- Born: 13 February 1965 (age 61) Sandefjord, Vestfold
- Origin: Norway
- Genres: Jazz
- Occupations: Musician, composer
- Instruments: Saxophone, clarinet, flute
- Website: olemathisen.com

= Ole Mathisen =

Norwegian jazz musician and composer (born 1965)

Ole Mathisen (born 13 February 1965) is a Norwegian jazz musician (saxophone and clarinet) and composer. He is a critically acclaimed saxophonist and active performer on the New York City and the international jazz scene, and known for more than 80 recordings. He has performed with artists such as Paula Cole, Louie Vega, Steve Hunt, Omar Hakim, Darryl Jones, Hiram Bullock, Tom Coster, Mark Egan, Steve Smith, Mino Cinelu, Peter Erskine, Eddie Gómez, Badal Roy, Rufus Reid, Ron Carter, Grady Tate, Claudio Roditi, Will Lee, LaVerne Baker, Abraham Laboriel, Randy Brecker, Gil Goldstein, Lew Soloff, Tiger Okoshi, Michael Gibbs, Harvie Swartz, Jon Christensen, Gary Husband, Bill Bruford, Kenny Barron, Bob Moses, Jeff Berlin, Hilton Ruiz, Petter Wettre, Adam Nussbaum, Frankie Valli, and Dream Theater, and has composed music for film and television.

He is the brother of jazz musicians Per Mathisen (bass), Hans Mathisen (guitar) and Nils Mathisen (keyboards, guitar and bass).

==Career==
Mathisen received his bachelor's degree in Professional Music from Berklee College of Music in Boston in 1988. While at Berklee he studied for three years with renowned saxophonist Joe Viola. He moved to New York City in 1993 and received a master's degree in Jazz Performance from Manhattan School of Music in 1995, studying saxophone with Bob Mintzer, arranging with Maria Schneider, and film scoring with Ed Green.

Mathisen has been regular with Chris Washburne and his Latin jazz band «SYOTOS Band» (four albums).
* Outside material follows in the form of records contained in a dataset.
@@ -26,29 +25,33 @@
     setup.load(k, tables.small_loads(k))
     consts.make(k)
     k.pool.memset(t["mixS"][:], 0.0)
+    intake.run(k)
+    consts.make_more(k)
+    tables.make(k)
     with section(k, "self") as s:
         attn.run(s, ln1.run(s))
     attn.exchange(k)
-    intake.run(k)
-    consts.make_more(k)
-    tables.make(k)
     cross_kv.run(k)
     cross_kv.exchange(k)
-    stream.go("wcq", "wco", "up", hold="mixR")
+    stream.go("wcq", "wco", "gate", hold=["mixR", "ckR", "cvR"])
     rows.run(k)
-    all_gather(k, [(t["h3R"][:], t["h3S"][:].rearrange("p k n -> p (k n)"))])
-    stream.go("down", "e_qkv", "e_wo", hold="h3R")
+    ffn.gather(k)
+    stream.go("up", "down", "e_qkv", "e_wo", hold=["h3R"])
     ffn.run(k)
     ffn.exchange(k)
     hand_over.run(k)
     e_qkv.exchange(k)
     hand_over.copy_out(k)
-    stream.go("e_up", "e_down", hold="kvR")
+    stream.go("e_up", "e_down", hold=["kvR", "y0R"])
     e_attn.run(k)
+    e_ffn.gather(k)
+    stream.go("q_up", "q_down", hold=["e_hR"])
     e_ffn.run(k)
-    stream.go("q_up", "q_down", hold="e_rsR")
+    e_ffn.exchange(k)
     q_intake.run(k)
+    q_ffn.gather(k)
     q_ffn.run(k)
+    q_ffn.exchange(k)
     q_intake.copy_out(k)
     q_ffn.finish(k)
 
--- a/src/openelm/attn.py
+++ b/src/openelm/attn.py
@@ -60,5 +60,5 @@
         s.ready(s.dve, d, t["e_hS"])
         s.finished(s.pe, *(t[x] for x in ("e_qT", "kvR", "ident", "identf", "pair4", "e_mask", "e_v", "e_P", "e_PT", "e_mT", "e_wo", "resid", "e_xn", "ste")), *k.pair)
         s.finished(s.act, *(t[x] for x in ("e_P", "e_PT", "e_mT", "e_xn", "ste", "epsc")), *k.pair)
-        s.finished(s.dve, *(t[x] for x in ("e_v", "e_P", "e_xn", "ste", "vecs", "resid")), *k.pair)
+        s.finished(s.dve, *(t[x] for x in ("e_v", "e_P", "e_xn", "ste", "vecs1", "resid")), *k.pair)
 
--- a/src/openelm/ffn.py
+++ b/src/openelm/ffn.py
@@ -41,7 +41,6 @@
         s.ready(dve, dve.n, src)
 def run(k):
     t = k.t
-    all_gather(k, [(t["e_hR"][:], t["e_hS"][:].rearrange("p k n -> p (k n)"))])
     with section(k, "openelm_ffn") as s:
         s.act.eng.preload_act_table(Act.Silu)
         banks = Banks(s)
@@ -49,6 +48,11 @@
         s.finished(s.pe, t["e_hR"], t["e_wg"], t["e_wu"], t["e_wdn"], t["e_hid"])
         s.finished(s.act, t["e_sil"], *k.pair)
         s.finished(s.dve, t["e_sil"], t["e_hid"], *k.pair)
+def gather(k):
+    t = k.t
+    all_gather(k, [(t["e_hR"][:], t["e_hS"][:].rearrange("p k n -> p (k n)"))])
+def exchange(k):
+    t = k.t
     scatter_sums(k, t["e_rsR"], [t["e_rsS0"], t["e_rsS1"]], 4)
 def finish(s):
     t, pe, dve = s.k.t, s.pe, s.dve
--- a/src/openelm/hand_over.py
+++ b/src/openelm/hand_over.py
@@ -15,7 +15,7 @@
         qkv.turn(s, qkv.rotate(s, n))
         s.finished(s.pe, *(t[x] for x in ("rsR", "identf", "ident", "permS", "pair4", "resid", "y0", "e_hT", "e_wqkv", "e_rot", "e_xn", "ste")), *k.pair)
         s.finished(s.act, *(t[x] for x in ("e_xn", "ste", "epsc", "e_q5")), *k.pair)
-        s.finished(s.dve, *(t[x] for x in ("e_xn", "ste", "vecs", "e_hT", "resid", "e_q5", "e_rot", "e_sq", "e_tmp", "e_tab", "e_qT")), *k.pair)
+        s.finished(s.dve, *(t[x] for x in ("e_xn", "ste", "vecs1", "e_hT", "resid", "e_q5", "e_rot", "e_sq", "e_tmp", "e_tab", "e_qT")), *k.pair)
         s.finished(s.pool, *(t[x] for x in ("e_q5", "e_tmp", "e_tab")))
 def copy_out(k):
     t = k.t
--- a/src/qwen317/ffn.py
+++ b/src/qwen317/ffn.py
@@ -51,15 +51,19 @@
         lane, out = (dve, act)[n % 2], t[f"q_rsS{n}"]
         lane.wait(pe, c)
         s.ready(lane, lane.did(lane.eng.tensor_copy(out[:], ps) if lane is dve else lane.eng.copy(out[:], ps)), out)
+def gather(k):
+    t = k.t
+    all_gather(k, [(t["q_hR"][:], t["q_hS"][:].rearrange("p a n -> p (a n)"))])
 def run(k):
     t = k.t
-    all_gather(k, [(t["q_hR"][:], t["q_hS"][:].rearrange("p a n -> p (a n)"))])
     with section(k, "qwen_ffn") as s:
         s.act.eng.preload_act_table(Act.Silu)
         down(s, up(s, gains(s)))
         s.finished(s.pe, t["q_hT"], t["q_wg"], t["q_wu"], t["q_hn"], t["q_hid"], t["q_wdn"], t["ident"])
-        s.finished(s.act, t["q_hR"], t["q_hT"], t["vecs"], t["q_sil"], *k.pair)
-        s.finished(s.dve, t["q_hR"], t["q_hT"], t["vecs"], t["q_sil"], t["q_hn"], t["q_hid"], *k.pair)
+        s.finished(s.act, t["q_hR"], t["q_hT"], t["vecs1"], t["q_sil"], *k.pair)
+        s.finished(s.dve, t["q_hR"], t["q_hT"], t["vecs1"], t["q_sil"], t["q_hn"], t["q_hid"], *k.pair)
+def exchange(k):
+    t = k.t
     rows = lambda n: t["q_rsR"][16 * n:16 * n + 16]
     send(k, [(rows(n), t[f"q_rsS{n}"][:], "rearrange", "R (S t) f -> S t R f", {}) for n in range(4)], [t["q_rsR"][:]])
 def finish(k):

He was the leader of the orchestra «Anomaly», and with his brothers Per (bass) and Hans Mathisen (guitar) he contributed in Chris Washburne Sextet «NYNDK» (2003–), releasing Jazzheads (2006). Mathisen has also performed with Petter Wettre and Adam Nussbaum/Francois Moutin in the production «Conspiracy».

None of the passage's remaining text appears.